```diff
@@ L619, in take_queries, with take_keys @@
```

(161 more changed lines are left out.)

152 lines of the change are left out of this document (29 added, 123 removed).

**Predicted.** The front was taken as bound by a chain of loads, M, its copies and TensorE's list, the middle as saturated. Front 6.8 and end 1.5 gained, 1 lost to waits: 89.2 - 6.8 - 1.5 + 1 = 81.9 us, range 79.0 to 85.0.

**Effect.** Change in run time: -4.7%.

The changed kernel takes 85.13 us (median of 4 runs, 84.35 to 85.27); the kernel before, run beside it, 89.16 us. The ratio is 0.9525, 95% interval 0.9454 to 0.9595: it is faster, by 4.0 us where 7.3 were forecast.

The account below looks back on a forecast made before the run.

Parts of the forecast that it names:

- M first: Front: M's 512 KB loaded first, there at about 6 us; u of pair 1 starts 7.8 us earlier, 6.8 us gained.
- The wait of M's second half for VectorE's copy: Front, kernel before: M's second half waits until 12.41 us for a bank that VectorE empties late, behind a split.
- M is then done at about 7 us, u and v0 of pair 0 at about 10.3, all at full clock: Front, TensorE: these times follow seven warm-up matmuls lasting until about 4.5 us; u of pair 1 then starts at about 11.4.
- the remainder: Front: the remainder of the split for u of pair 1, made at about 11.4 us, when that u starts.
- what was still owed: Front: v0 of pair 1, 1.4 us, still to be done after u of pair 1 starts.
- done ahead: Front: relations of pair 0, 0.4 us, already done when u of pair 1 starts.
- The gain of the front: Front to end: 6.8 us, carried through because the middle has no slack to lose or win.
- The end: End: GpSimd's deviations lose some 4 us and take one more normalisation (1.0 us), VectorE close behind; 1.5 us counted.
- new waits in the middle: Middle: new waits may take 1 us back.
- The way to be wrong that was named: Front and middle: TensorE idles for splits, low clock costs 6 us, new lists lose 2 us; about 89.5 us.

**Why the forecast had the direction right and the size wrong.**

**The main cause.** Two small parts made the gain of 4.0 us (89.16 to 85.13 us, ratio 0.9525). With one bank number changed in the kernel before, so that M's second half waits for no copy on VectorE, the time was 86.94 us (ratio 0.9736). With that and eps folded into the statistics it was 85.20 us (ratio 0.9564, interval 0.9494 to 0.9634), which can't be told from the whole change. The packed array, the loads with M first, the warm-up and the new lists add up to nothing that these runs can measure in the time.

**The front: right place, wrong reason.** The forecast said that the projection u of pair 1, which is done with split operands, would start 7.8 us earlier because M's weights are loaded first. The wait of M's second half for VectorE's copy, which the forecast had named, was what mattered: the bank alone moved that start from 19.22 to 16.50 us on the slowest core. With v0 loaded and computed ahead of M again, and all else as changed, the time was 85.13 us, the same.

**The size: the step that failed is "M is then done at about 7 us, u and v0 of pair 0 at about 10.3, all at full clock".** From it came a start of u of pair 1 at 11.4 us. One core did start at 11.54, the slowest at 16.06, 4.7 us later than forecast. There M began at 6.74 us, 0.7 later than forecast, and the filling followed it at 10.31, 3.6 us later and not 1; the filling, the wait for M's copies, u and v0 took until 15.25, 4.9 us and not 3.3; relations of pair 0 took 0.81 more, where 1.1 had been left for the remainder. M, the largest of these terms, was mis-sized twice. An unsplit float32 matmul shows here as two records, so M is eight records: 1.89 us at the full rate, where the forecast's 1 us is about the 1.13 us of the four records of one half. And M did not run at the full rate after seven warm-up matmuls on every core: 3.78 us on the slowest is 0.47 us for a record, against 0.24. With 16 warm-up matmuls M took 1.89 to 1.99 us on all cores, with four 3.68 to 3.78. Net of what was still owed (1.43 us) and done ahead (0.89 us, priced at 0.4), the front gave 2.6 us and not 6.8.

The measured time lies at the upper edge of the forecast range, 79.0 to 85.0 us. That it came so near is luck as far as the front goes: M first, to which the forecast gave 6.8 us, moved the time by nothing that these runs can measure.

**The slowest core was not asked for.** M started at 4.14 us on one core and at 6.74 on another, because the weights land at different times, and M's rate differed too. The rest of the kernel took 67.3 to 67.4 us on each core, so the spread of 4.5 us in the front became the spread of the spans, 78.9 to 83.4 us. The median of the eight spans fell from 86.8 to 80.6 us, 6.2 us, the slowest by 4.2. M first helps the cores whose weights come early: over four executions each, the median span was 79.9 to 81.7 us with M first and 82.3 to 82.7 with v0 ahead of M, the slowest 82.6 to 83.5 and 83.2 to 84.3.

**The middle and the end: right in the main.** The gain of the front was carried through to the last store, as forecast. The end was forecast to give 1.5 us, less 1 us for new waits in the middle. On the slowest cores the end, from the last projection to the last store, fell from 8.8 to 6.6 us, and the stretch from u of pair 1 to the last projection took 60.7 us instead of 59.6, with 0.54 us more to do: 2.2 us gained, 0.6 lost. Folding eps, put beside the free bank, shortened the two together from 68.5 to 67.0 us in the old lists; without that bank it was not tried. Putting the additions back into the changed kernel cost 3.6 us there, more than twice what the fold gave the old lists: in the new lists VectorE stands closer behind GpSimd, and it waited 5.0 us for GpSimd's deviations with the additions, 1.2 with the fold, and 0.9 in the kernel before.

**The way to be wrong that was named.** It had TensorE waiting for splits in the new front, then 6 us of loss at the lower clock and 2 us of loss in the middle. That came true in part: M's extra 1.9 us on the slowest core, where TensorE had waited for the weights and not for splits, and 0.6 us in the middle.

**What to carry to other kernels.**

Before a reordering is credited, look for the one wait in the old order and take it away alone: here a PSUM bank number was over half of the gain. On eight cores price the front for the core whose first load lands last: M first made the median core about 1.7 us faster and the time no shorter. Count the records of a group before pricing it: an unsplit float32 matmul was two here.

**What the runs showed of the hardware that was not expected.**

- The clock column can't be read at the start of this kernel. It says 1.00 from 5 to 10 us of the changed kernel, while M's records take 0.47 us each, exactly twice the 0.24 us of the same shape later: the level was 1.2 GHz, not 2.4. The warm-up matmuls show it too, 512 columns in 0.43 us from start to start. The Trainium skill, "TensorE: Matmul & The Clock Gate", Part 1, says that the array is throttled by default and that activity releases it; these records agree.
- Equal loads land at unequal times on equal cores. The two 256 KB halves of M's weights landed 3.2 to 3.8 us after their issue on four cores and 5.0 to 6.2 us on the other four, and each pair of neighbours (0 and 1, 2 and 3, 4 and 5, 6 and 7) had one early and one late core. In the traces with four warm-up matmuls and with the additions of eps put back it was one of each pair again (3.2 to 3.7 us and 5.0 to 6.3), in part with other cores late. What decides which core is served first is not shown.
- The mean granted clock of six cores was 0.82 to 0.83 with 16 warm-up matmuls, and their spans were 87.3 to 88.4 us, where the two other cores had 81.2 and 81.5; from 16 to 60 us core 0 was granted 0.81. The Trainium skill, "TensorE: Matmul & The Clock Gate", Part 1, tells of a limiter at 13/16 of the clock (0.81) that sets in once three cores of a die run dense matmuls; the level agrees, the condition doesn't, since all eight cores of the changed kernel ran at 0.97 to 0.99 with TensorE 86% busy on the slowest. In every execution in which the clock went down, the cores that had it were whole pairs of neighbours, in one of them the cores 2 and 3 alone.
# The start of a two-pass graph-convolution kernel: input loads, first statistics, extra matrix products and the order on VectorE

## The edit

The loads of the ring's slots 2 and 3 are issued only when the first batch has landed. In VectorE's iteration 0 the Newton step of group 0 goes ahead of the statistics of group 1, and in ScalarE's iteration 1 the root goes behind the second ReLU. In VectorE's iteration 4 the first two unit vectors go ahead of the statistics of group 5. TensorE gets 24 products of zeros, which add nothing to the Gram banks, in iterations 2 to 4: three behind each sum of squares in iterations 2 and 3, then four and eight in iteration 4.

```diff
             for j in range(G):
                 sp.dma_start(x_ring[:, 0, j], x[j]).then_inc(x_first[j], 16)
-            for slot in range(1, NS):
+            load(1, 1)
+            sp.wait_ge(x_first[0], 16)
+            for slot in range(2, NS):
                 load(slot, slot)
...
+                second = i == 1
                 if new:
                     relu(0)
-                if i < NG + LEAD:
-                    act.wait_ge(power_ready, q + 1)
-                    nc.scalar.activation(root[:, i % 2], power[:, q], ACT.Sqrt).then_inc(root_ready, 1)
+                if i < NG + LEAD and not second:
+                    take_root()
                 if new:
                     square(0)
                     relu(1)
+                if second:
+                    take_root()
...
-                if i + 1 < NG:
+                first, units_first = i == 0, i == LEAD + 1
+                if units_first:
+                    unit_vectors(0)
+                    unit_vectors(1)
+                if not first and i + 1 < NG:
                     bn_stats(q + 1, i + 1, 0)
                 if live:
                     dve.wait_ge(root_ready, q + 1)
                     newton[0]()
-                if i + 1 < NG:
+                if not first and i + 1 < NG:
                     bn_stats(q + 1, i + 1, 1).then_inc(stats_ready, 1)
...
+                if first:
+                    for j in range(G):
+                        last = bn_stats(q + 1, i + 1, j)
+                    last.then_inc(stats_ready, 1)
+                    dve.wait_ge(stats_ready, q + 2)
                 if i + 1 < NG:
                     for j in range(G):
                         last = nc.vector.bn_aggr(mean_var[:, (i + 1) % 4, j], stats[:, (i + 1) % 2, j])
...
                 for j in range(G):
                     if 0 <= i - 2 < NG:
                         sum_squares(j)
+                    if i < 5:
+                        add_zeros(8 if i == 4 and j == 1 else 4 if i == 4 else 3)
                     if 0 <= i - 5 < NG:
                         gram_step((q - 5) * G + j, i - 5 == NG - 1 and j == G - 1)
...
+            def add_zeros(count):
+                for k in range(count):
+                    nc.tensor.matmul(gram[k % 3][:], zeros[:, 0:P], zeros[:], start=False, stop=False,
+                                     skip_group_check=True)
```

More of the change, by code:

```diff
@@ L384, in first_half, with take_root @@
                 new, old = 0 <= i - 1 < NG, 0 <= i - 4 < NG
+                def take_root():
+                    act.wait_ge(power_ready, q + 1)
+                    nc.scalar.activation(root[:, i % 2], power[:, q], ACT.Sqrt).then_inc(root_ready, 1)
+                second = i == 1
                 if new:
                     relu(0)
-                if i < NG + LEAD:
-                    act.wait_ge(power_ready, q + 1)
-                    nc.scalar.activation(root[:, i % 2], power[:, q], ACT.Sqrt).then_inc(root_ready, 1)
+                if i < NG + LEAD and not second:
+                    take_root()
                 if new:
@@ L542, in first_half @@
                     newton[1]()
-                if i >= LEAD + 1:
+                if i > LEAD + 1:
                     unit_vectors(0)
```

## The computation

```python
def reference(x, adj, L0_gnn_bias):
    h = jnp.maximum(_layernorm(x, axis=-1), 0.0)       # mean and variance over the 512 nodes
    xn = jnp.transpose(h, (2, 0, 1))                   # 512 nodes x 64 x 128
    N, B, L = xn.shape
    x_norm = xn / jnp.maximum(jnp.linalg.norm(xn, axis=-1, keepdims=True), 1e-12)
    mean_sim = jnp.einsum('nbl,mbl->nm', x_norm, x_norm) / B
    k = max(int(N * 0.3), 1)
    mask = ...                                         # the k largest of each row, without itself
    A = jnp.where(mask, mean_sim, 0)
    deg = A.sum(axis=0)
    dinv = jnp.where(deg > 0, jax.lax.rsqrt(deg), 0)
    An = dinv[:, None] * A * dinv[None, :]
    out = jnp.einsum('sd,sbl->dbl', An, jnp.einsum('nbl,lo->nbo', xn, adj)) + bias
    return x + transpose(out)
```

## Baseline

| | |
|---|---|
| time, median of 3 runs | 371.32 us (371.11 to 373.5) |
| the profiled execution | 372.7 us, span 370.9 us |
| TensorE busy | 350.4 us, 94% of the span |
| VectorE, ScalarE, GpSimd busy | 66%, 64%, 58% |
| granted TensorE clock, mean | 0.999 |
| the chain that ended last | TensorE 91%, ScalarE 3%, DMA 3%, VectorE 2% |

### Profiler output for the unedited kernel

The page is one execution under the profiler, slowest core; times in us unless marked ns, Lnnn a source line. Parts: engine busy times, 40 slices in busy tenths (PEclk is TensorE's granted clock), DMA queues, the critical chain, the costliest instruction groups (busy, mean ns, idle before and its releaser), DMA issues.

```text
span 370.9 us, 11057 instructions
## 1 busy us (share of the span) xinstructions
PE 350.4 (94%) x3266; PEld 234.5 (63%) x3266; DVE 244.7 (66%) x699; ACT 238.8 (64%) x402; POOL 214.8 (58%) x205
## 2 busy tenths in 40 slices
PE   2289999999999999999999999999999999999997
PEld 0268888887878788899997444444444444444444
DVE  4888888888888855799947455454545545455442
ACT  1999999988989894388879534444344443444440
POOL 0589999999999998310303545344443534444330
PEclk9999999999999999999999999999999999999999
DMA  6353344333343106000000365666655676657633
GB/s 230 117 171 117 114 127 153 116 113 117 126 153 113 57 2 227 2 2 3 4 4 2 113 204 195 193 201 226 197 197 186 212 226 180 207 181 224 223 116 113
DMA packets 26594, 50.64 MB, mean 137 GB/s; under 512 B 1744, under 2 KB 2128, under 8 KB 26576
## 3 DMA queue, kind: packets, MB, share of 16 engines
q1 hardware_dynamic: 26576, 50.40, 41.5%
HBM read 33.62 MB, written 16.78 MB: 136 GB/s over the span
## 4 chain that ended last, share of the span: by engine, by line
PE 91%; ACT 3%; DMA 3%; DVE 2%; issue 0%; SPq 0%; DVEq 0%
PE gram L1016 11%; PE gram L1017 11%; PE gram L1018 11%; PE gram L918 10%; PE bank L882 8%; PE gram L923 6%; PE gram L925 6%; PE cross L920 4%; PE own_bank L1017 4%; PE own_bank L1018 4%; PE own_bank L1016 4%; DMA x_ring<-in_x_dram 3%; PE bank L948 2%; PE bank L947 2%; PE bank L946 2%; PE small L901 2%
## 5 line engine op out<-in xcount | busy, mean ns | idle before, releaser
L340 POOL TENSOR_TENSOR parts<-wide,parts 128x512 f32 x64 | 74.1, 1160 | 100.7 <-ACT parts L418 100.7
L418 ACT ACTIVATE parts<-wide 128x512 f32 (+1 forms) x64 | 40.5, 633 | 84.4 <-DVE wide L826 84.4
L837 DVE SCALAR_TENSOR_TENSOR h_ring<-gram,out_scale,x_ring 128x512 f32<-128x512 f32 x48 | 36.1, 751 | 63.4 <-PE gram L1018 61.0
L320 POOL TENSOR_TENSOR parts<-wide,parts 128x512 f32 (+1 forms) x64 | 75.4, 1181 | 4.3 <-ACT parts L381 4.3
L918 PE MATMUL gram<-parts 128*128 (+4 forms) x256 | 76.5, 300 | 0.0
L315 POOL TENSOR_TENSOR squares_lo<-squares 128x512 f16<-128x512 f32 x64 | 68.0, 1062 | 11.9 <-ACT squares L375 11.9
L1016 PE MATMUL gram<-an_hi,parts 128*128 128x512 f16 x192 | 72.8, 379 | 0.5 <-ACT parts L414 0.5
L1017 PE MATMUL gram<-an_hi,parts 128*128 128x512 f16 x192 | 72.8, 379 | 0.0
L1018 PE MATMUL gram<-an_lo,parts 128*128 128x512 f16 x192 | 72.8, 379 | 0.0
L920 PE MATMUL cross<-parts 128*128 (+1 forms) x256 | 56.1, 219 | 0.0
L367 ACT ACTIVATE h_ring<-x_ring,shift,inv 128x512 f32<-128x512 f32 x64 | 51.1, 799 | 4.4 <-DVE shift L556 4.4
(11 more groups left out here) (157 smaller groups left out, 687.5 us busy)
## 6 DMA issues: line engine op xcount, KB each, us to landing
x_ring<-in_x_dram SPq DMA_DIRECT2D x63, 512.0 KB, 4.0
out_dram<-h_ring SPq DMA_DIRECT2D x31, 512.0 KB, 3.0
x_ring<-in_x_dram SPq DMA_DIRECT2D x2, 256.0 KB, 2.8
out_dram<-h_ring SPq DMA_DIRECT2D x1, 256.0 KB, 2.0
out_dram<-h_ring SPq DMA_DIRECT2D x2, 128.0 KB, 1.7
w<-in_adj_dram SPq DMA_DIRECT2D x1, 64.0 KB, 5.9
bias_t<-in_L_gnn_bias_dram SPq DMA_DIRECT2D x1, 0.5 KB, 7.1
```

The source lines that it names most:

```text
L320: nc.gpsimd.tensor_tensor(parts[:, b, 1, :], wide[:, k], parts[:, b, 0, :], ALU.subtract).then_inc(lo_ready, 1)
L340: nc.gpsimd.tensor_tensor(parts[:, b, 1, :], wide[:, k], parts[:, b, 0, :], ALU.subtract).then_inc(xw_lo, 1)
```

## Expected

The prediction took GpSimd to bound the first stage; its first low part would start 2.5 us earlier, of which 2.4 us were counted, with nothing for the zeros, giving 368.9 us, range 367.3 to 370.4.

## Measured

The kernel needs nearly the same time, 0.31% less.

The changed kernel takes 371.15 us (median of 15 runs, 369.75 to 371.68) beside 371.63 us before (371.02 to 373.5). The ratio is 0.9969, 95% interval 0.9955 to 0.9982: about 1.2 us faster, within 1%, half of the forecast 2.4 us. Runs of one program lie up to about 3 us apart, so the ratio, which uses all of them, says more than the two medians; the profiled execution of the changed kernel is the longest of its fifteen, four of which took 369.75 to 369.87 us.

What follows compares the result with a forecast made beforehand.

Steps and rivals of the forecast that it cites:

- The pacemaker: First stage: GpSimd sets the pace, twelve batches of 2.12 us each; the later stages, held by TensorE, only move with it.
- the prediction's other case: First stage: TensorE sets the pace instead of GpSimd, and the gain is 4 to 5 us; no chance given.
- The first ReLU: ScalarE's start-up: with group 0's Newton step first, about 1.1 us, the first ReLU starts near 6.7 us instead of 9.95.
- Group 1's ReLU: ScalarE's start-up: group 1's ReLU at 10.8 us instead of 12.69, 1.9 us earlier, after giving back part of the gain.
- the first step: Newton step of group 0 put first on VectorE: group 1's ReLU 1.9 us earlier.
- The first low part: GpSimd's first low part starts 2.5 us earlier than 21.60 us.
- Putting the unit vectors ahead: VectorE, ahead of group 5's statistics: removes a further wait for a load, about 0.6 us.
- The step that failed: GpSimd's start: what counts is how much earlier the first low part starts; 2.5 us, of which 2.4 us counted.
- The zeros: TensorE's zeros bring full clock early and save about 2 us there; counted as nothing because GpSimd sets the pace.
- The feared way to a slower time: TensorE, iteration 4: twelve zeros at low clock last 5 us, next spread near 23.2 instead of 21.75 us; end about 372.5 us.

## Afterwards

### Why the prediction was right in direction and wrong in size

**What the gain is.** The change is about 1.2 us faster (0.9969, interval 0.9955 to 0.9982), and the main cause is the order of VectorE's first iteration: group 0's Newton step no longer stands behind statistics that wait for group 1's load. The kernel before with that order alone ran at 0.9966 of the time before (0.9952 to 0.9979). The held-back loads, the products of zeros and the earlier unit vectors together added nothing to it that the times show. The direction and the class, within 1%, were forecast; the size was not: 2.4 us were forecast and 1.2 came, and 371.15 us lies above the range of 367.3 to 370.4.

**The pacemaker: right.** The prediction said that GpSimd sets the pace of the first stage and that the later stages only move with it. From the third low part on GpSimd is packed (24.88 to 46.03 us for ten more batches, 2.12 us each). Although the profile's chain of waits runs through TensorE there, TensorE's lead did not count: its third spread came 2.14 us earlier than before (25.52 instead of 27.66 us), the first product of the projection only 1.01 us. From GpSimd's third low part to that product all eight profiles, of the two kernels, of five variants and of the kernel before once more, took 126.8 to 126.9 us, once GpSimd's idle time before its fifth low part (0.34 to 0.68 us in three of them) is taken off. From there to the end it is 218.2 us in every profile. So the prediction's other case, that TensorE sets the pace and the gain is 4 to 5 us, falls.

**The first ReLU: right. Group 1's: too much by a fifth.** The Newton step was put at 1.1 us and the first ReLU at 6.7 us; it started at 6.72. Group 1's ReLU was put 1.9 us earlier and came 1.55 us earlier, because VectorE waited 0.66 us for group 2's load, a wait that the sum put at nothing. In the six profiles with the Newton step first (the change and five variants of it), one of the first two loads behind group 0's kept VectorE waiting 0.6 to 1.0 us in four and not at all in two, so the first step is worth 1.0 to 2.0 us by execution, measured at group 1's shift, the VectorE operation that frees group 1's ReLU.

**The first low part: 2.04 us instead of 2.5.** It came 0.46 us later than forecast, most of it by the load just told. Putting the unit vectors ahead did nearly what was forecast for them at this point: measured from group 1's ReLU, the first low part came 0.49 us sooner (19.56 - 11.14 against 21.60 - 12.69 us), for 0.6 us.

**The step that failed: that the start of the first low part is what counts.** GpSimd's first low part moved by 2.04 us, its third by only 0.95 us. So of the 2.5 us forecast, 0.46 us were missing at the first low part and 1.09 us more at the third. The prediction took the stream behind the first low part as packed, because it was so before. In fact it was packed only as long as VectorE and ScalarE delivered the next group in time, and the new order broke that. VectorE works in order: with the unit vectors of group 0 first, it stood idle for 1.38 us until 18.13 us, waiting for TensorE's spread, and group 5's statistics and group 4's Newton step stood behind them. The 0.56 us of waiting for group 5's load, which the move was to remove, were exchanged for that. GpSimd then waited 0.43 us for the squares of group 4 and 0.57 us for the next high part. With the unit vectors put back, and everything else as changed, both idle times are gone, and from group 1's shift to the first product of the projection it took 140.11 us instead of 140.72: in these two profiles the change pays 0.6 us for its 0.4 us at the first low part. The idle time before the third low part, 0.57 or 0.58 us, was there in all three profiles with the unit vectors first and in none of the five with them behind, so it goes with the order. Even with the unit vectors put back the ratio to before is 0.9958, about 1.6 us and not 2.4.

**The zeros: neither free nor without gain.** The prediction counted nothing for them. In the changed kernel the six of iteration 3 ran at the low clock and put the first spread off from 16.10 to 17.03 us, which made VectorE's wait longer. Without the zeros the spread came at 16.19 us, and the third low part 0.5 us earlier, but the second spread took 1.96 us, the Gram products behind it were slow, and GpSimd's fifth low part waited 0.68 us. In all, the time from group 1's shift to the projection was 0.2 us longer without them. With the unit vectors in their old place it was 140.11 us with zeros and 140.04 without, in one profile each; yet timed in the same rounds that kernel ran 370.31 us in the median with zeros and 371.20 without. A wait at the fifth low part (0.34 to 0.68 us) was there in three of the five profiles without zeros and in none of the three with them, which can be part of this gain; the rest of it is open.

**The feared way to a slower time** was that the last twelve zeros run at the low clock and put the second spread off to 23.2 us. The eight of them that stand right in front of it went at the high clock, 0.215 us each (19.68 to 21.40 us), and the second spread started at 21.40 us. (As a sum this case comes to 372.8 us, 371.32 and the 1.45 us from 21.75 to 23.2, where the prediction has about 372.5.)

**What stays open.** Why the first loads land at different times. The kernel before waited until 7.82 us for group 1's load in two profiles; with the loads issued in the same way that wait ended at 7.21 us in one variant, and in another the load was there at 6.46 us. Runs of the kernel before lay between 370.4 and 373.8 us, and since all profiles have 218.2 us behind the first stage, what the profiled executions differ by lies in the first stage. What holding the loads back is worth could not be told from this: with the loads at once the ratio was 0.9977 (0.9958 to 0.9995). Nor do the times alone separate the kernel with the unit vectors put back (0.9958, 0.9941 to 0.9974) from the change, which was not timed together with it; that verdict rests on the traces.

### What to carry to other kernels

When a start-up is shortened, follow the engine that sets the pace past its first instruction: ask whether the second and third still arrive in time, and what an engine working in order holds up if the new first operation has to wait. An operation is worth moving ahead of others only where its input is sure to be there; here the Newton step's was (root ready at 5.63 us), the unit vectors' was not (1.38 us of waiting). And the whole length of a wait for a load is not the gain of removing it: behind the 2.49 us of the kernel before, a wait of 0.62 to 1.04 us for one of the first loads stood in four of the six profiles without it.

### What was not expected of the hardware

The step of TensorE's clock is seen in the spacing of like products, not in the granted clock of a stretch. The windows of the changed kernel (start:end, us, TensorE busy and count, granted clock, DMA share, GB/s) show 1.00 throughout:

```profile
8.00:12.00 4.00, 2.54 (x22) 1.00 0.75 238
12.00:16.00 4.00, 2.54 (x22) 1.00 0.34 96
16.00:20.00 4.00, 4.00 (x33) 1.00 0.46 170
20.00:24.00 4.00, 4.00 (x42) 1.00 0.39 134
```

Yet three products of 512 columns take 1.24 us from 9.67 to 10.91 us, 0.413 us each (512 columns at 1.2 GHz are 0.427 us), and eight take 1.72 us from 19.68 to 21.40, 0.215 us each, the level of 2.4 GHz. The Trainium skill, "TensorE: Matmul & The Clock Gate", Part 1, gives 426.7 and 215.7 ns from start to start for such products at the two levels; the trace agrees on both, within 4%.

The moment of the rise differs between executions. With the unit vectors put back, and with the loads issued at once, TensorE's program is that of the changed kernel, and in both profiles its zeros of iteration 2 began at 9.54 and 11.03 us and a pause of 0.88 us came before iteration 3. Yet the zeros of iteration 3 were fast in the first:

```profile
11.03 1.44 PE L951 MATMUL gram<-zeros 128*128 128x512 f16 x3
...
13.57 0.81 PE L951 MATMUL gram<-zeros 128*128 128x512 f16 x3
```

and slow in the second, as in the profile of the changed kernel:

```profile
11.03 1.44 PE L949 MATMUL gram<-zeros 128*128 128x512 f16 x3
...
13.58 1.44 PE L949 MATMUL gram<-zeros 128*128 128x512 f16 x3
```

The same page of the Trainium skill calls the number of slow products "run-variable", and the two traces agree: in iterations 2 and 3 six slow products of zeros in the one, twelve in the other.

▶ **What to work on**: Copy, from the lines above, each one that holds "splits".

▶ **Result of the task**:
- The way to be wrong that was named: Front and middle: TensorE idles for splits, low clock costs 6 us, new lists lose 2 us; about 89.5 us.
**The way to be wrong that was named.** It had TensorE waiting for splits in the new front, then 6 us of loss at the lower clock and 2 us of loss in the middle. That came true in part: M's extra 1.9 us on the slowest core, where TensorE had waited for the weights and not for splits, and 0.6 us in the middle.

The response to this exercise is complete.